I’ve been trying to write this piece for probably over a month now. For a while, I thought I just wasn’t sure exactly what I was trying to say. But I’ve realized recently that this has been so difficult to write because, fuck, this part of my life hurt. Bad. I’m not saying the other parts didn’t. Clearly, my life has been shitty for a while. But that just seemed to be becoming the new norm for me. But this piece isn’t about a specific story. I won’t lead you on, like the guy I went on a few dates with, who I later said I “wasn’t feeling it” to, said, as most dudes seem to, “you lead people on!” Followed respectively with the crying voicemail calling me a bitch. I hope he’s out there somewhere, seeing a therapist… Anyway, so that I don’t anger you guys the same, there’s no big story here. This is just about being alone.
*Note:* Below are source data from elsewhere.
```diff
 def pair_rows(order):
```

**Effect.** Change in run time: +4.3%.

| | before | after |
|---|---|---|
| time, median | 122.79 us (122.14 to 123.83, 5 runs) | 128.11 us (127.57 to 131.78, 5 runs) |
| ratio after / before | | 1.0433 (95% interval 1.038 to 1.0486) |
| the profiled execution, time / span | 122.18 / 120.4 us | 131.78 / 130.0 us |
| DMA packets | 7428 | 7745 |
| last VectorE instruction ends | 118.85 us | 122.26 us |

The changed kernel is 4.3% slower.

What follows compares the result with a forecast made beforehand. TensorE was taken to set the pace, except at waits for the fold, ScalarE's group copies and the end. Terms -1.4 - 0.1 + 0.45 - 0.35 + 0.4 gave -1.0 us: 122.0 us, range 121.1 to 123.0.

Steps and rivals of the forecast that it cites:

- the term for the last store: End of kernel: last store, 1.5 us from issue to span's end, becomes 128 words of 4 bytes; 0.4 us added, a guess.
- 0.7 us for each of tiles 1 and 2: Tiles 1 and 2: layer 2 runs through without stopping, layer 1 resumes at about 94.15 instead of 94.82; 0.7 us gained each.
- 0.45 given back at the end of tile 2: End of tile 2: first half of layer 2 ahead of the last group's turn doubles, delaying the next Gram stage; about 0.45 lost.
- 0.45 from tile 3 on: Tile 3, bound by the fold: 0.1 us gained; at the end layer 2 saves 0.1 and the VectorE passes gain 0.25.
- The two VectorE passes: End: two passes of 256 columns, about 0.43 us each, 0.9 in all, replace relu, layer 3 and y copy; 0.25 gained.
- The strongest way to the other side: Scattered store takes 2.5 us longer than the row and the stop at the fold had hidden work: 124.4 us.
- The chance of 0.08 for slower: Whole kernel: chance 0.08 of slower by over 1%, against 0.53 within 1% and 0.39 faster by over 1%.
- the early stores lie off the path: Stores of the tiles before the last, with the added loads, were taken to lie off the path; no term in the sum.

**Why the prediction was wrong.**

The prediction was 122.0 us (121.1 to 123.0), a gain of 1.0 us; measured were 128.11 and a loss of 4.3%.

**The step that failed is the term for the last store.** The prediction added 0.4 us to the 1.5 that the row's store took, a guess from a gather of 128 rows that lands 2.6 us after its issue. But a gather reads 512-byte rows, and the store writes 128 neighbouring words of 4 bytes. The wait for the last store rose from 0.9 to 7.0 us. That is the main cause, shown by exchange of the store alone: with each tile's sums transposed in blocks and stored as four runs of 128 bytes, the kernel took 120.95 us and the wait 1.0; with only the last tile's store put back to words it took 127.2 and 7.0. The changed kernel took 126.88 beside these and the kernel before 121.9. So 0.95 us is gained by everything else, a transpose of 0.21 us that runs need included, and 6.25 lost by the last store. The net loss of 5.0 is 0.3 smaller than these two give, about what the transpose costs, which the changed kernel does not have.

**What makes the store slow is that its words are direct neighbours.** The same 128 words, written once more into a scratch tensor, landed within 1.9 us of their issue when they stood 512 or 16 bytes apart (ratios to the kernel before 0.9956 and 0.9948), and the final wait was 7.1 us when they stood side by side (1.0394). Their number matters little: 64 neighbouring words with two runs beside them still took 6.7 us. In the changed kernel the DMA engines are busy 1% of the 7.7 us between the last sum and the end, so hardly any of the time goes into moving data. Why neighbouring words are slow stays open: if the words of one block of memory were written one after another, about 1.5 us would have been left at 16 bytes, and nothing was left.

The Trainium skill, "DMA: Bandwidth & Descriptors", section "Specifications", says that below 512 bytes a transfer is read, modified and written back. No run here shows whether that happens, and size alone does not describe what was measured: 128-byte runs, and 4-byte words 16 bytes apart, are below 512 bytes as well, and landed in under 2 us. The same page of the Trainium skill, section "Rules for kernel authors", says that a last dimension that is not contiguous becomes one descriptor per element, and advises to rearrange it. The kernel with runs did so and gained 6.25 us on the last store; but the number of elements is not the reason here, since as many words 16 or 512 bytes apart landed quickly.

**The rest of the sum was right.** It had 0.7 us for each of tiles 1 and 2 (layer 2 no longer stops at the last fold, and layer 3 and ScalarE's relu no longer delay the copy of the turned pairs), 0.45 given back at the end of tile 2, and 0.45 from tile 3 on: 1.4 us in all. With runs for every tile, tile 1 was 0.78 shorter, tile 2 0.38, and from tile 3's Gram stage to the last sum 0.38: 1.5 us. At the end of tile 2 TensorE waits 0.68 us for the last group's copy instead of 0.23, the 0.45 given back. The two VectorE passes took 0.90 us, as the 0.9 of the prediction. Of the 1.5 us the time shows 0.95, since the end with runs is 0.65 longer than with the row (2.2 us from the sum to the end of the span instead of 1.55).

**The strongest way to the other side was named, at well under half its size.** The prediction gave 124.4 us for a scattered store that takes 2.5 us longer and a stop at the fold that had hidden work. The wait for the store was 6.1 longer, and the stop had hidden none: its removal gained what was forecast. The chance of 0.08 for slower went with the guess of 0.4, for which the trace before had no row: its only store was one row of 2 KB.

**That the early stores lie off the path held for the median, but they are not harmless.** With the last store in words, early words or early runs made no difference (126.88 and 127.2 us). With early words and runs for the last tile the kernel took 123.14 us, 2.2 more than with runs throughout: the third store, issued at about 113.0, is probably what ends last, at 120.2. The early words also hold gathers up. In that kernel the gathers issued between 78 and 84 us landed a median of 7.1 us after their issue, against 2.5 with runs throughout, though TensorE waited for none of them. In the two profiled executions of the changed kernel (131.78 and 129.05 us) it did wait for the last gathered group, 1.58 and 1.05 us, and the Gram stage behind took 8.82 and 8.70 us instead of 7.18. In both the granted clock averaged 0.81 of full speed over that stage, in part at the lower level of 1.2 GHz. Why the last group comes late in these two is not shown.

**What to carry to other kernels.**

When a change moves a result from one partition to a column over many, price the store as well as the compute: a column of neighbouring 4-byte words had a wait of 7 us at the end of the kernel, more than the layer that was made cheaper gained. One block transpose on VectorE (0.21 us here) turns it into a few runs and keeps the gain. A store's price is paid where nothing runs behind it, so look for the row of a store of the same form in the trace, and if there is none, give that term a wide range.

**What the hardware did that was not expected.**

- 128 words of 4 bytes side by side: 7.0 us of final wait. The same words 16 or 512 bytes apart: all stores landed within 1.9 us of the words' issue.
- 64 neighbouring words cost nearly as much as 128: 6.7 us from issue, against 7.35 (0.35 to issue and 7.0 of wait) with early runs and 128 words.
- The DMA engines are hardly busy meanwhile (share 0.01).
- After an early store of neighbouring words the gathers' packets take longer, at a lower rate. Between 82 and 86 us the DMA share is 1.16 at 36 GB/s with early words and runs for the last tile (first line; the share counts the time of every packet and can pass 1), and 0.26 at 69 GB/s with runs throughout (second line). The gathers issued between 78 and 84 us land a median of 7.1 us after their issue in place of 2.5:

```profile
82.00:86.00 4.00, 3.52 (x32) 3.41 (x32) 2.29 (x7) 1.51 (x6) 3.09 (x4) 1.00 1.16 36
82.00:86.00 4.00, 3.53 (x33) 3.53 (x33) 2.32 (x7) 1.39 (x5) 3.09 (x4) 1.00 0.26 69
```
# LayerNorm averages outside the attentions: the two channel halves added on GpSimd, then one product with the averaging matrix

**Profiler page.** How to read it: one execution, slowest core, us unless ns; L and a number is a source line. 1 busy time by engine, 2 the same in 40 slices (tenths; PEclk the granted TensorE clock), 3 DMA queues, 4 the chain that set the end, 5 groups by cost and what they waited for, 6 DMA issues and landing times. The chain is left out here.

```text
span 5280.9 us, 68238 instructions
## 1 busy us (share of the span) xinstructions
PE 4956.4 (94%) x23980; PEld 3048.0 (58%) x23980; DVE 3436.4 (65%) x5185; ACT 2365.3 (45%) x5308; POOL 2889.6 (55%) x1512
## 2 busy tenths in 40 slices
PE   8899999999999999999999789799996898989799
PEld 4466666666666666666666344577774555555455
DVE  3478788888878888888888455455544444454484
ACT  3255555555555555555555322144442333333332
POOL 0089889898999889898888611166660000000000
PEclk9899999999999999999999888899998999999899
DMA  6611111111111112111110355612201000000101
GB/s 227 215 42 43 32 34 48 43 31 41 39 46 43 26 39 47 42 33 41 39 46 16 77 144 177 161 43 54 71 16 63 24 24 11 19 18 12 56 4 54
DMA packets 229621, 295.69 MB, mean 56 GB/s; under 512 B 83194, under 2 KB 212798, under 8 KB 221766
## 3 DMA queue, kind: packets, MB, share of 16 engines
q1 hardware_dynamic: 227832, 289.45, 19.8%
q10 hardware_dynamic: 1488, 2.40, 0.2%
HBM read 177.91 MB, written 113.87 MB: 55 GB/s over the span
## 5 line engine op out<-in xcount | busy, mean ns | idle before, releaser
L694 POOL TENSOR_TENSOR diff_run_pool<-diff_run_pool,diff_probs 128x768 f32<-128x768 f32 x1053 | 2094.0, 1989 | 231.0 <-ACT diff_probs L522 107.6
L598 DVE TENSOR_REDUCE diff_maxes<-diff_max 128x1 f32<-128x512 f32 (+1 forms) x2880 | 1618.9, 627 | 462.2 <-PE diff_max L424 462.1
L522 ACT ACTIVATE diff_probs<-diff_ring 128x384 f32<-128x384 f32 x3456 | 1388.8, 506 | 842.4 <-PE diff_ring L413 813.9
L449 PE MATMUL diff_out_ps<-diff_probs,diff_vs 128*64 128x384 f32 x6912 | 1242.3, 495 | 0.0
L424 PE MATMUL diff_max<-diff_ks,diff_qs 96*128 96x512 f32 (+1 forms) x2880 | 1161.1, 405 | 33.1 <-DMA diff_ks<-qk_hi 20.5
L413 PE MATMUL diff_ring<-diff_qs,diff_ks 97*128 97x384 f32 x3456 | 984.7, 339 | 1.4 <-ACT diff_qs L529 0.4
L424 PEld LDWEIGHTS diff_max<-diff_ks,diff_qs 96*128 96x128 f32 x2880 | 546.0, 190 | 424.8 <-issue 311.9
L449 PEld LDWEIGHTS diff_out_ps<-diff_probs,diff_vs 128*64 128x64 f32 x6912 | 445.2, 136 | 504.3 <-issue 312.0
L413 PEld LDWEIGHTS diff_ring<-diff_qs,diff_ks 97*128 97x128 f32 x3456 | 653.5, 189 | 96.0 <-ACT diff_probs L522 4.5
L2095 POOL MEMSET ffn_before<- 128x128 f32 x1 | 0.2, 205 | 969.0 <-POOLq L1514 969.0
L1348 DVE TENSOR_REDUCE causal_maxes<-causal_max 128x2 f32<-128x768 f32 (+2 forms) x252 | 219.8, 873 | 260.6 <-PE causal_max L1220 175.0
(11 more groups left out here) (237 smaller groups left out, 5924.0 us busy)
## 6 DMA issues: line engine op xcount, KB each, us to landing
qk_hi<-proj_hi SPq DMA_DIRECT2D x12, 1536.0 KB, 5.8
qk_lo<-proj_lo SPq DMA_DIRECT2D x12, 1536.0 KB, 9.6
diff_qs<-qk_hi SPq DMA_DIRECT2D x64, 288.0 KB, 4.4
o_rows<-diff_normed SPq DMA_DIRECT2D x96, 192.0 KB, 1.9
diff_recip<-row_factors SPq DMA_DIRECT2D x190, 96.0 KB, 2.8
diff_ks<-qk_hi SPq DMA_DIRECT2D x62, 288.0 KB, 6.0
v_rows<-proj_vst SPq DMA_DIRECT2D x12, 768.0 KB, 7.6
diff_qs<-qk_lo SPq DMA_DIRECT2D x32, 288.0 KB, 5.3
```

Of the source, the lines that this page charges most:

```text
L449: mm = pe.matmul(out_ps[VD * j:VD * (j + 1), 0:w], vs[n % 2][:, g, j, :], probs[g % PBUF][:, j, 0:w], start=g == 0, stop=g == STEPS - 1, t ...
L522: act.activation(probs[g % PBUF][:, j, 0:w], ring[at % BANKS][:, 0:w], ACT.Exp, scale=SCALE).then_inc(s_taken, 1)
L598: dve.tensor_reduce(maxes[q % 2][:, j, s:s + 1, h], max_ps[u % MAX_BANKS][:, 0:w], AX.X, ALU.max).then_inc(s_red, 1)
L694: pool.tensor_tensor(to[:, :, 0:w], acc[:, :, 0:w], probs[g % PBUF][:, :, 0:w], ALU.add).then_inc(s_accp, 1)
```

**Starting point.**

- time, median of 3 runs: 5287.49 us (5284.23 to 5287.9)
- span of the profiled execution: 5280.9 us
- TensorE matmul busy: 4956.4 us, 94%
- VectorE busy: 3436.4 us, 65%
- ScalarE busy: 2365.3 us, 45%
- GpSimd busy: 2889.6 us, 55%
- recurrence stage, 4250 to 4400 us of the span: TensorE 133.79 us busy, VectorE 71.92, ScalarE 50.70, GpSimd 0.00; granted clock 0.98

Being alone when all you wanted was nothing but to not be alone.
Within the months following my brother’s death, my assault, my abortion, my dog dying, and my mental health being in an actual dumpster fire, and all that other fun stuff, I lost a few significant friends. Again, there’s no real story here. It just seemed that one day I had my friends and the next I didn’t. There were no words, no conflict. I was just pushed away I guess you could say. I felt like I was begging for anyone to stay near me. Don’t get me wrong, I have a couple amazing friends who stuck by my side and rode it all out with me, but I was becoming so numb to people leaving. At that point, I was just waiting for the rest to leave as well. Losing friends is something else. Well for me, at least it was. I had always held my friendships for a long time, with rarely ever conflict between them. None that matter anyway. My friendships are my rocks. Through it all they’re there. All the relationships, all the drunken mistakes, all the good times, all the bad times. I’ve always leaned on my friends and they’ve always leaned on me. And, especially in this point of my life, they were some of the most important people to me. So, losing them, without any real explanation (to my understanding at least), fucking hurt. I really just started to feel so fucking alone. More alone than I ever have before. A feeling I didn’t even know existed.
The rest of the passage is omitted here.